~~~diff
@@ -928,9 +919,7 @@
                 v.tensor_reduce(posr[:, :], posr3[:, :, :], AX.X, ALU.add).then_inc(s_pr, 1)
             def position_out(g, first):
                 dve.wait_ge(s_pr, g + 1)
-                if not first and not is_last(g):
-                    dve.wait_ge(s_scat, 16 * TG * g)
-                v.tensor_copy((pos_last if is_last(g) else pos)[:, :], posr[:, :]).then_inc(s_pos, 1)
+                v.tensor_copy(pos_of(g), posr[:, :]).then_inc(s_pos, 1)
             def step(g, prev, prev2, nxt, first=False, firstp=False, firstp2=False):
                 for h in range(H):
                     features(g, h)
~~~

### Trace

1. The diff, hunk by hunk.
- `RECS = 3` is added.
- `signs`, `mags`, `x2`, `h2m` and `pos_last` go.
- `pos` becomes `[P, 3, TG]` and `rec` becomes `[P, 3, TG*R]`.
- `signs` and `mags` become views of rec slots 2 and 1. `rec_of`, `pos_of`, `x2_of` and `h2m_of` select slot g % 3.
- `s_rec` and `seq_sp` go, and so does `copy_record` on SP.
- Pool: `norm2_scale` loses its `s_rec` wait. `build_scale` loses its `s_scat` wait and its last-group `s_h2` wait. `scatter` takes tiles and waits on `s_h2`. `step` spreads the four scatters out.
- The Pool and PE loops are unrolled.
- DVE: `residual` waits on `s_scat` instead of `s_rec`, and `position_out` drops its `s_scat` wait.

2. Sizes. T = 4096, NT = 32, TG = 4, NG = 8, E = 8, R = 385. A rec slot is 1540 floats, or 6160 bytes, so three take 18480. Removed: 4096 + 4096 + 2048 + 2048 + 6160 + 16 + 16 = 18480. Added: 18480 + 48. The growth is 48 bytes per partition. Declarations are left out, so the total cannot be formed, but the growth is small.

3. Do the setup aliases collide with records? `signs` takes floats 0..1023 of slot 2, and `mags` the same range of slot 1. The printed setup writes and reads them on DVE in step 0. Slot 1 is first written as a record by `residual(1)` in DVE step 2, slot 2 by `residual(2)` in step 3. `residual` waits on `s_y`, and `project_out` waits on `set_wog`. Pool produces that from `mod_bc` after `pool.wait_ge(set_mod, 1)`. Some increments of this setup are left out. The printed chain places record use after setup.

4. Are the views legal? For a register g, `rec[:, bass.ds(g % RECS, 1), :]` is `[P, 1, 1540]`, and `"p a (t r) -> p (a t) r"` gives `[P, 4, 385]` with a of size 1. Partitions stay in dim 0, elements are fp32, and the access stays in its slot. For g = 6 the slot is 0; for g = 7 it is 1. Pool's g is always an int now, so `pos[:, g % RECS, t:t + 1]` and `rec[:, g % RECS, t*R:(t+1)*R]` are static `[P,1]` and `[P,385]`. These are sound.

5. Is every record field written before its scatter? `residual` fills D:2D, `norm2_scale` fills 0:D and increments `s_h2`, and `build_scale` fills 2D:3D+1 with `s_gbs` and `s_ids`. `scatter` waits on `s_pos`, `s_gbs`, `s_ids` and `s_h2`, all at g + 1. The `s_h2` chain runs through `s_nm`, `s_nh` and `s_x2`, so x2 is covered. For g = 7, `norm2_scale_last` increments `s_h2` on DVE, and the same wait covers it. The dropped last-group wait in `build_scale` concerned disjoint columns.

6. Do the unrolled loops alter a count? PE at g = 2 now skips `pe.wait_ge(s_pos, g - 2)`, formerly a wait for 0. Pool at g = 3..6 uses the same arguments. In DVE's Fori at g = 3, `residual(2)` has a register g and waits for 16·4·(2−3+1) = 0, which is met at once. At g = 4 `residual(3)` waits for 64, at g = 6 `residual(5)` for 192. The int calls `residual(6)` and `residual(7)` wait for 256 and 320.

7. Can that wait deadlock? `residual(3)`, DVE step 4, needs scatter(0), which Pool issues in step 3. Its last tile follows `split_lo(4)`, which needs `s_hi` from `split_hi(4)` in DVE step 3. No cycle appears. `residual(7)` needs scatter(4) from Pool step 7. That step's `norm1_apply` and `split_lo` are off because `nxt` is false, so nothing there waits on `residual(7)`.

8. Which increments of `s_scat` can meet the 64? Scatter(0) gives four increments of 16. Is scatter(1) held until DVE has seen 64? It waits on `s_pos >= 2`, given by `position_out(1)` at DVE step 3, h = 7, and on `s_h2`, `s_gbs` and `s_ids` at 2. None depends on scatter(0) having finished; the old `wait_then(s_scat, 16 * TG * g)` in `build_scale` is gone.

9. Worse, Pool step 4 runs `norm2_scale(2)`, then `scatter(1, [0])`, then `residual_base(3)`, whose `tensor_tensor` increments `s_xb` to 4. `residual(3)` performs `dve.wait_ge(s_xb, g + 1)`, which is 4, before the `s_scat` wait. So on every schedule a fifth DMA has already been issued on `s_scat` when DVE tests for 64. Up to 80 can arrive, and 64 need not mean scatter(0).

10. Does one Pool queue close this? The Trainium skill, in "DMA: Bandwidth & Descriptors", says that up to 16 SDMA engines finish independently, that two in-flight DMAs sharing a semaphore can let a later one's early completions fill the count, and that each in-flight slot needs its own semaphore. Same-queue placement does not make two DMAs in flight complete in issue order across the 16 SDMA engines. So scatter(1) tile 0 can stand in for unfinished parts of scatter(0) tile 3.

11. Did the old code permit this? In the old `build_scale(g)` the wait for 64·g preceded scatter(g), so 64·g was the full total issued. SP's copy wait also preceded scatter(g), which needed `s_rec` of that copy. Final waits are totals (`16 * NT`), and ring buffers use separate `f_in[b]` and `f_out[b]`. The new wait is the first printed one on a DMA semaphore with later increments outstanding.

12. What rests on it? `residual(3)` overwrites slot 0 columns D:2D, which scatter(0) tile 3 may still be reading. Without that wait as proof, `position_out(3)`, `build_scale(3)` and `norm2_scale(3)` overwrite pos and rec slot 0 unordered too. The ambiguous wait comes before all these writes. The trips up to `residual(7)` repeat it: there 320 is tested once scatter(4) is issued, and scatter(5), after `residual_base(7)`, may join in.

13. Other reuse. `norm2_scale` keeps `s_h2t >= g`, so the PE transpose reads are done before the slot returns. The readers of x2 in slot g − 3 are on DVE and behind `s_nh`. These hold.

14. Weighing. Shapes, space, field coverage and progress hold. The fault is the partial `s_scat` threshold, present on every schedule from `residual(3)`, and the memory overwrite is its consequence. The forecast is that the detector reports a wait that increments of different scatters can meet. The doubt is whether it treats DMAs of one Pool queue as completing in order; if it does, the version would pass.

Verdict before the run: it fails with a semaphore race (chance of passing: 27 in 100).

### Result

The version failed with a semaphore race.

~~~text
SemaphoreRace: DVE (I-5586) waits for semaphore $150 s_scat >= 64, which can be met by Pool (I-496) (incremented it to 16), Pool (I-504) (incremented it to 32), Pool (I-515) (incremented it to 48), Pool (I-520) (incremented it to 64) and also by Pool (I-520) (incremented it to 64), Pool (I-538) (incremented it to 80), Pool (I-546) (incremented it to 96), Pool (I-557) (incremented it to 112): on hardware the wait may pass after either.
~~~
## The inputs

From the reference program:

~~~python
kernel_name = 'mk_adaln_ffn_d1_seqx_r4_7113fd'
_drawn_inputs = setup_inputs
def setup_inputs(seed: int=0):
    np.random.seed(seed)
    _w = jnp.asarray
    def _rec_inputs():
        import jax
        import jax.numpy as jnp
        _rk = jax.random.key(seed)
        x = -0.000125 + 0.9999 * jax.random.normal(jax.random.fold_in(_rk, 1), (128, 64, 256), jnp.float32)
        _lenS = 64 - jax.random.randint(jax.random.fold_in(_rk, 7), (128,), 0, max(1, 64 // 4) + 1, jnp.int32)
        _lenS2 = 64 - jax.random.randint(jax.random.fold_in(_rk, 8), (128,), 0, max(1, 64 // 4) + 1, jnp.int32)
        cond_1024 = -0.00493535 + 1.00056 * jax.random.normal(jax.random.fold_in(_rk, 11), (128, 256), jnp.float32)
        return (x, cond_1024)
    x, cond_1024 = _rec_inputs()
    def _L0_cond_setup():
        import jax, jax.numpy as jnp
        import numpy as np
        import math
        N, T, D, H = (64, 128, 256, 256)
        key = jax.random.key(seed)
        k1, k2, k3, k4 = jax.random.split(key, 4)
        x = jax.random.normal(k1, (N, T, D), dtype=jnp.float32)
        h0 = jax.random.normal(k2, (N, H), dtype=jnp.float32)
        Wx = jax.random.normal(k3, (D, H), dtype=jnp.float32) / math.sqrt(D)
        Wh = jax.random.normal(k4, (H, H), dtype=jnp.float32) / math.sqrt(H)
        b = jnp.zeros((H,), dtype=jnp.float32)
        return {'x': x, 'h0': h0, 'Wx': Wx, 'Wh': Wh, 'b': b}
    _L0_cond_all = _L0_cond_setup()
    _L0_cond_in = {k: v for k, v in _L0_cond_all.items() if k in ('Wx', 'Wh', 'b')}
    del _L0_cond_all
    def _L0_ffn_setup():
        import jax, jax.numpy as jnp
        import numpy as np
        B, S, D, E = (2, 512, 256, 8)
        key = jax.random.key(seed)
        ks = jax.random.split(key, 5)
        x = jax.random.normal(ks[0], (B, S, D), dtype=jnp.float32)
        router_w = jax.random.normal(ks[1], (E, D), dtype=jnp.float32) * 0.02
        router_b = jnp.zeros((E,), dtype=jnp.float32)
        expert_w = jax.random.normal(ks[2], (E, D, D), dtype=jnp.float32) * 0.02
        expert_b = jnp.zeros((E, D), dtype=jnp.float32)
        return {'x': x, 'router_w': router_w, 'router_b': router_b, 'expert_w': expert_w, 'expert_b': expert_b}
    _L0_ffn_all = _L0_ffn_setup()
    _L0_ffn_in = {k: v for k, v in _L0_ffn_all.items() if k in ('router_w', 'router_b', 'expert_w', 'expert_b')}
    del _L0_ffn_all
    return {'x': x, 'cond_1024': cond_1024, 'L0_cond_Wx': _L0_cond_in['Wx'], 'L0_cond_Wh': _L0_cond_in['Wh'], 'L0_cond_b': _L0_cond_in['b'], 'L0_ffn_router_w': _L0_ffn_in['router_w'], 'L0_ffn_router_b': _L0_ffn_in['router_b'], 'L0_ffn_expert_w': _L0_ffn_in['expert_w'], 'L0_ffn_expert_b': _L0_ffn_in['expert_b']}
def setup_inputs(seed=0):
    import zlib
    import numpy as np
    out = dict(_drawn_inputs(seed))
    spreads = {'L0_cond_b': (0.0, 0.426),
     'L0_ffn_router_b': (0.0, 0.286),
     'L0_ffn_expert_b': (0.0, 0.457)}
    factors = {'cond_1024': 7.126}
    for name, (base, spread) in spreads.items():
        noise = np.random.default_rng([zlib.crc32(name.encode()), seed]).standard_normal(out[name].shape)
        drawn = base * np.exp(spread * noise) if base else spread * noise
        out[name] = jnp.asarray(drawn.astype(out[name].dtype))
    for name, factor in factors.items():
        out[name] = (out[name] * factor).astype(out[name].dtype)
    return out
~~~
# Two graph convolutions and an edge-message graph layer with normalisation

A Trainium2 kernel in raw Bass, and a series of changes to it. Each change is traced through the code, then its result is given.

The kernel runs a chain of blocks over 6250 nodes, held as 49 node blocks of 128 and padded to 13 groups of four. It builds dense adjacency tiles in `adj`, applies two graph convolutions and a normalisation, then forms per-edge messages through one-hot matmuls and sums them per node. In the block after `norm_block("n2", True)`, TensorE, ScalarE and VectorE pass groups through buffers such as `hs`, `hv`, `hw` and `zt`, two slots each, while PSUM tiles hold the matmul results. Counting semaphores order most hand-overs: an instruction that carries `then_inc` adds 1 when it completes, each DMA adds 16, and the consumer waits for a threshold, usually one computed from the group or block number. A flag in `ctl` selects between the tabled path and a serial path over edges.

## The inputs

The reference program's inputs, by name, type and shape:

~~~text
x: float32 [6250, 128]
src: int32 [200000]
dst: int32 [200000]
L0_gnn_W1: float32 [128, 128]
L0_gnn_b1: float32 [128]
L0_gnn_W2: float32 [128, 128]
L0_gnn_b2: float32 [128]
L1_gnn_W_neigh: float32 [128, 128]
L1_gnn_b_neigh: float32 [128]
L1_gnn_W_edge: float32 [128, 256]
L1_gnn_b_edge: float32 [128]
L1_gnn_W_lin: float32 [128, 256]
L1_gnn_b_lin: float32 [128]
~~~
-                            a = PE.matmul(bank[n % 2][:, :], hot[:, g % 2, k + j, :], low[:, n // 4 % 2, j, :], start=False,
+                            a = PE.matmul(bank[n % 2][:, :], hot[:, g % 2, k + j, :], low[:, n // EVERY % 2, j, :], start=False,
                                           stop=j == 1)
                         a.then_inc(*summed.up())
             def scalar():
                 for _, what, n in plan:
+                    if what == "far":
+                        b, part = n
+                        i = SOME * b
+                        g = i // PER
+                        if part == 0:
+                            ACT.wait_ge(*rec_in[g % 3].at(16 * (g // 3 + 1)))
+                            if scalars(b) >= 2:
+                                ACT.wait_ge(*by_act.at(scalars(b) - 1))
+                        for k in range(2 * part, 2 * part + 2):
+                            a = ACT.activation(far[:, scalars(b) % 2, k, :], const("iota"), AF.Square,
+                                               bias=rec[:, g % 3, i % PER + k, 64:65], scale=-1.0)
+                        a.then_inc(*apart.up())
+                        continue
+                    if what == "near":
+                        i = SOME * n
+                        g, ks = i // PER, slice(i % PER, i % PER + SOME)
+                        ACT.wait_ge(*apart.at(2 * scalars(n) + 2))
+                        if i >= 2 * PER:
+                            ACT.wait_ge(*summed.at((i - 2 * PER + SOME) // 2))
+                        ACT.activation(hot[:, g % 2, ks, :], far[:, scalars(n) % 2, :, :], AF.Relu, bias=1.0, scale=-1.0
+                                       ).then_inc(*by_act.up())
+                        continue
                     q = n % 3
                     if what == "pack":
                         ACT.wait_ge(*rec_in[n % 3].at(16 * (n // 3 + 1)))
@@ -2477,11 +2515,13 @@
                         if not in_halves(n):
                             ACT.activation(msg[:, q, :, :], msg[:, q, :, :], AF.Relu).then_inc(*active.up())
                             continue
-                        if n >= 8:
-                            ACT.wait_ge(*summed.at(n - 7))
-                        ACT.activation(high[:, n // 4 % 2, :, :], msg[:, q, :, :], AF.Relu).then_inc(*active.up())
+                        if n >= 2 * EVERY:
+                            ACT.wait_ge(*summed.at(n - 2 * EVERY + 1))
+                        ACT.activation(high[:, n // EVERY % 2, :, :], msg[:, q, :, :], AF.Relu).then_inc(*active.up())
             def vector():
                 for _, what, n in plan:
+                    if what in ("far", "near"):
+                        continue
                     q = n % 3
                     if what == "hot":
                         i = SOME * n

• • •

▶ Your instructions
When you reach the line in the material above that holds "13. Other reuse.", begin reproducing lines exactly, and stop after the line that holds "SemaphoreRace: DVE (I-5586)".

▶ Task result
13. Other reuse. `norm2_scale` keeps `s_h2t >= g`, so the PE transpose reads are done before the slot returns. The readers of x2 in slot g − 3 are on DVE and behind `s_nh`. These hold.

14. Weighing. Shapes, space, field coverage and progress hold. The fault is the partial `s_scat` threshold, present on every schedule from `residual(3)`, and the memory overwrite is its consequence. The forecast is that the detector reports a wait that increments of different scatters can meet. The doubt is whether it treats DMAs of one Pool queue as completing in order; if it does, the version would pass.

Verdict before the run: it fails with a semaphore race (chance of passing: 27 in 100).

### Result

The version failed with a semaphore race.

~~~text
SemaphoreRace: DVE (I-5586) waits for semaphore $150 s_scat >= 64, which can be met by Pool (I-496) (incremented it to 16), Pool (I-504) (incremented it to 32), Pool (I-515) (incremented it to 48), Pool (I-520) (incremented it to 64) and also by Pool (I-520) (incremented it to 64), Pool (I-538) (incremented it to 80), Pool (I-546) (incremented it to 96), Pool (I-557) (incremented it to 112): on hardware the wait may pass after either.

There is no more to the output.